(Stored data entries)

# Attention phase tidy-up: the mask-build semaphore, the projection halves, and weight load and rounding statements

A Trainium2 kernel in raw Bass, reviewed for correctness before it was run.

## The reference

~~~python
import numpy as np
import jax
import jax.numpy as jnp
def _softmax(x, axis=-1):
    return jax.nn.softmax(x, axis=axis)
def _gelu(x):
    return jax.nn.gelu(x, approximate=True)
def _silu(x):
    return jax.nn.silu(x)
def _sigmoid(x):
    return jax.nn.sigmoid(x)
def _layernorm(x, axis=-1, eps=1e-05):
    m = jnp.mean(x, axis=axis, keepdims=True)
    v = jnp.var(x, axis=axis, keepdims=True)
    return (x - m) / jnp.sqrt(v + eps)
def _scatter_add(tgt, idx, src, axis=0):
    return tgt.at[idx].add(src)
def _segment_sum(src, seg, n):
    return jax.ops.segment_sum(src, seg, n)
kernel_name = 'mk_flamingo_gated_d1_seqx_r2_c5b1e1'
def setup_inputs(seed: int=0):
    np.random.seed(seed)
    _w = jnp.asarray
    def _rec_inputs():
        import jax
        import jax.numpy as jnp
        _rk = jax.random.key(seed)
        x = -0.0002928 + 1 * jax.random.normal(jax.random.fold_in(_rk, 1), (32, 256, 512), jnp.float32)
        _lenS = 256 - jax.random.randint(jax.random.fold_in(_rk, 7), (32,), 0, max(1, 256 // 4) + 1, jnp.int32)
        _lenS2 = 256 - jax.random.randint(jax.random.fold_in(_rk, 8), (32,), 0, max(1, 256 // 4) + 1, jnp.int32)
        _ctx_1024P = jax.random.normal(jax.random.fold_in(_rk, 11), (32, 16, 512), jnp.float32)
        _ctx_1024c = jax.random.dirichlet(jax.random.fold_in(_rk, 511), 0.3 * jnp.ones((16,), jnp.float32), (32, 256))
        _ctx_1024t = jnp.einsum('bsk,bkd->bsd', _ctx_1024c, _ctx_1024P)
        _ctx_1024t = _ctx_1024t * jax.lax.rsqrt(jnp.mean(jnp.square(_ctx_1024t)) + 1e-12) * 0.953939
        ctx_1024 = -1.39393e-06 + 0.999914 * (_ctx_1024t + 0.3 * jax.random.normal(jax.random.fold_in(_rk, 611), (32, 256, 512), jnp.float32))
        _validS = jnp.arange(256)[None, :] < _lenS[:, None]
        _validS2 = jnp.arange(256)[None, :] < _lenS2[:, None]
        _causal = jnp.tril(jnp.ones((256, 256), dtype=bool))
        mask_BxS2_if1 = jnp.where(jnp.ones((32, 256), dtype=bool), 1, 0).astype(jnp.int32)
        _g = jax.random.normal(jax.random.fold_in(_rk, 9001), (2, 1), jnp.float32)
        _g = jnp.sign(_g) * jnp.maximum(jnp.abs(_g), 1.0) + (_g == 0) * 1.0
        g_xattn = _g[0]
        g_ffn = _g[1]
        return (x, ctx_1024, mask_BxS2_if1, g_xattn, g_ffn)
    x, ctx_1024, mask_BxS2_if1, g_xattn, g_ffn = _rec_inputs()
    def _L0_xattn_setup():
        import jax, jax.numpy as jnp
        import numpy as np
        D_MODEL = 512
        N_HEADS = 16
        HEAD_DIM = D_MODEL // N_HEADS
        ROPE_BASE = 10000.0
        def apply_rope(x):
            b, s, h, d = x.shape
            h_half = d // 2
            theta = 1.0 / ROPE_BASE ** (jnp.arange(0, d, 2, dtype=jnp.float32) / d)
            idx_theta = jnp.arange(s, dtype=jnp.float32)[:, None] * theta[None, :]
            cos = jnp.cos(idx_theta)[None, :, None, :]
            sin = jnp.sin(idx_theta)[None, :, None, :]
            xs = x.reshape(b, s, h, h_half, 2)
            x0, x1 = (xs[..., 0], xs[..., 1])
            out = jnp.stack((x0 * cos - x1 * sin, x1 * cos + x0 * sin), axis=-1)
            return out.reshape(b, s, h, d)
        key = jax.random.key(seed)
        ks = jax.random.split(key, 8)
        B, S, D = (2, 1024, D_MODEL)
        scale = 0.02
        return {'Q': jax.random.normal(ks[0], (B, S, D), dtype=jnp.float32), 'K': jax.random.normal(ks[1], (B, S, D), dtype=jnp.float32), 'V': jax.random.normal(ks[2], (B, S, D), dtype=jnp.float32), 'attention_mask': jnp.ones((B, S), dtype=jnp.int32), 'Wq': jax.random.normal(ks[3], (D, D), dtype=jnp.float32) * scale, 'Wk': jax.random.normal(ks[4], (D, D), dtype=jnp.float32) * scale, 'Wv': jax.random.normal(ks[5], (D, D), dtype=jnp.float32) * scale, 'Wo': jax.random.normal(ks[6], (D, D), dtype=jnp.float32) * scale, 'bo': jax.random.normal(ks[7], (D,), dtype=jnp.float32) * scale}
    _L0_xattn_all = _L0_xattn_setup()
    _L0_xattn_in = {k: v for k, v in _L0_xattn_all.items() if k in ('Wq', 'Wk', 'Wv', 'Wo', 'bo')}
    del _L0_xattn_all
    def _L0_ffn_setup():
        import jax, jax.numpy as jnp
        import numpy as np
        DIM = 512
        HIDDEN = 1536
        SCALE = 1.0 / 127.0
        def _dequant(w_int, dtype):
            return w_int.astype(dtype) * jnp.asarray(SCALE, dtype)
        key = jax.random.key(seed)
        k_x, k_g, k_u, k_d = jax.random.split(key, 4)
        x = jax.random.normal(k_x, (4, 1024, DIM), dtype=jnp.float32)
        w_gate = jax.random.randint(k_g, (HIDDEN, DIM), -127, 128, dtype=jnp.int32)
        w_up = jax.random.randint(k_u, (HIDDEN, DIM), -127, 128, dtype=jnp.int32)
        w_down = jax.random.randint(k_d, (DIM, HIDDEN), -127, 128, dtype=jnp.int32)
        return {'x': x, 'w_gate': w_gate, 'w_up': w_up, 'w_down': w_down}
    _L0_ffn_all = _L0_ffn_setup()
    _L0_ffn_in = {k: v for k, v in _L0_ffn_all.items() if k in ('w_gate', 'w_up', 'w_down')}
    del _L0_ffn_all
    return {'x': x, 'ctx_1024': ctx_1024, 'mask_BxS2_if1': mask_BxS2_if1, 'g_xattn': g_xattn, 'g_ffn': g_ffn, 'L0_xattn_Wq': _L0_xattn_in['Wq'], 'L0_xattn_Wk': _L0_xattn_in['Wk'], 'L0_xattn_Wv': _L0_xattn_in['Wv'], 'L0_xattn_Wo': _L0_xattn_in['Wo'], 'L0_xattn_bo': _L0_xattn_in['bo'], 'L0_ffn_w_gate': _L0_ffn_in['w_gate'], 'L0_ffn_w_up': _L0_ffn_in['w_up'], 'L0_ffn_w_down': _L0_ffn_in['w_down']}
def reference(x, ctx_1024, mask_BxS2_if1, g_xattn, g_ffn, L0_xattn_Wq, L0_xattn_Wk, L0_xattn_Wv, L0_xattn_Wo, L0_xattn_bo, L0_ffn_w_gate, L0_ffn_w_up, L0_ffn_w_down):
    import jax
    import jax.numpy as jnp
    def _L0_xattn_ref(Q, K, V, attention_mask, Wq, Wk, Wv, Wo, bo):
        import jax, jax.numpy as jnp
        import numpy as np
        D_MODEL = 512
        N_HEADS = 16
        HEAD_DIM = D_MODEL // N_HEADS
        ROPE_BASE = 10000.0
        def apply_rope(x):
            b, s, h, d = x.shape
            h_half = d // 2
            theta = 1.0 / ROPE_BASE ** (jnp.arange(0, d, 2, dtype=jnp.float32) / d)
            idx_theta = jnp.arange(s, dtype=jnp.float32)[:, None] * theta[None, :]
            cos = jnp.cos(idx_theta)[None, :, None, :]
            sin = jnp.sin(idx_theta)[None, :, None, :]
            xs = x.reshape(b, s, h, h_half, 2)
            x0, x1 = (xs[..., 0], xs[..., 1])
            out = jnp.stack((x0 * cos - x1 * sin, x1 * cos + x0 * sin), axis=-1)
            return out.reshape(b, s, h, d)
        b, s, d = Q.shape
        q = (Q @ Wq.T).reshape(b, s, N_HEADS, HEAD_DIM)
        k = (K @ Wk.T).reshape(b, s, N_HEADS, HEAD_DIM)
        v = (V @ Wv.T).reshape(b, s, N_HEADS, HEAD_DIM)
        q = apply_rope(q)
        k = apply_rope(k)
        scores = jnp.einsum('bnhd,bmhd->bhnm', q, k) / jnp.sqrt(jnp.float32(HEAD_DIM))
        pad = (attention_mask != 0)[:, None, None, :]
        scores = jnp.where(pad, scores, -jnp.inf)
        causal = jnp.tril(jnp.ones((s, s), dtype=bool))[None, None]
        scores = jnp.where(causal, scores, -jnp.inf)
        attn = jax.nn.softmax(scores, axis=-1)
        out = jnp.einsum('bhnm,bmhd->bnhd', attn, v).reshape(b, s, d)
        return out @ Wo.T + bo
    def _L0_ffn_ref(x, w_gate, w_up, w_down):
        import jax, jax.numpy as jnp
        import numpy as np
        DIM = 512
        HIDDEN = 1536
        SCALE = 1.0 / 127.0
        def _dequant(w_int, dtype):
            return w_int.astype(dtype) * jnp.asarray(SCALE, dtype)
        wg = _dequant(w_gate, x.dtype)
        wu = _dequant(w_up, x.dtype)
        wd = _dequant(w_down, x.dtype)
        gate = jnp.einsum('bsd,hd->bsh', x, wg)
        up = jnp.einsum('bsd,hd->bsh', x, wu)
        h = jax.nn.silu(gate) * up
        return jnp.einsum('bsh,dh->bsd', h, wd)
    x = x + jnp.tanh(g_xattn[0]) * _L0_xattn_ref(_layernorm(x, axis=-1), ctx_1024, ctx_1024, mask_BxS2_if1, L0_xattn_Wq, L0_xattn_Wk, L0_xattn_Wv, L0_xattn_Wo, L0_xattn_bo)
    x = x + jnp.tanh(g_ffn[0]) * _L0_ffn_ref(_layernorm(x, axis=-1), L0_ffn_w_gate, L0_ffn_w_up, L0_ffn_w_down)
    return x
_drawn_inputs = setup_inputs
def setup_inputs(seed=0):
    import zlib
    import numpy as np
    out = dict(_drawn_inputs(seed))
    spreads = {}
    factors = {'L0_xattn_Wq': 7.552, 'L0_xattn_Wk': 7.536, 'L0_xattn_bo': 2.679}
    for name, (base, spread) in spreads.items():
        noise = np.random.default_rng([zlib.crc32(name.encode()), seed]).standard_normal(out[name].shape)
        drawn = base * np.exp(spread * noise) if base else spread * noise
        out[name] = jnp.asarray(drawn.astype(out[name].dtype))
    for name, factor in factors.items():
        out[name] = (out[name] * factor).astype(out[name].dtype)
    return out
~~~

WHAT YOU HAVE TO DO: Pull out all lines containing the word "reference" from the entries above.

THE ANSWER:
## The reference
def reference(x, ctx_1024, mask_BxS2_if1, g_xattn, g_ffn, L0_xattn_Wq, L0_xattn_Wk, L0_xattn_Wv, L0_xattn_Wo, L0_xattn_bo, L0_ffn_w_gate, L0_ffn_w_up, L0_ffn_w_down):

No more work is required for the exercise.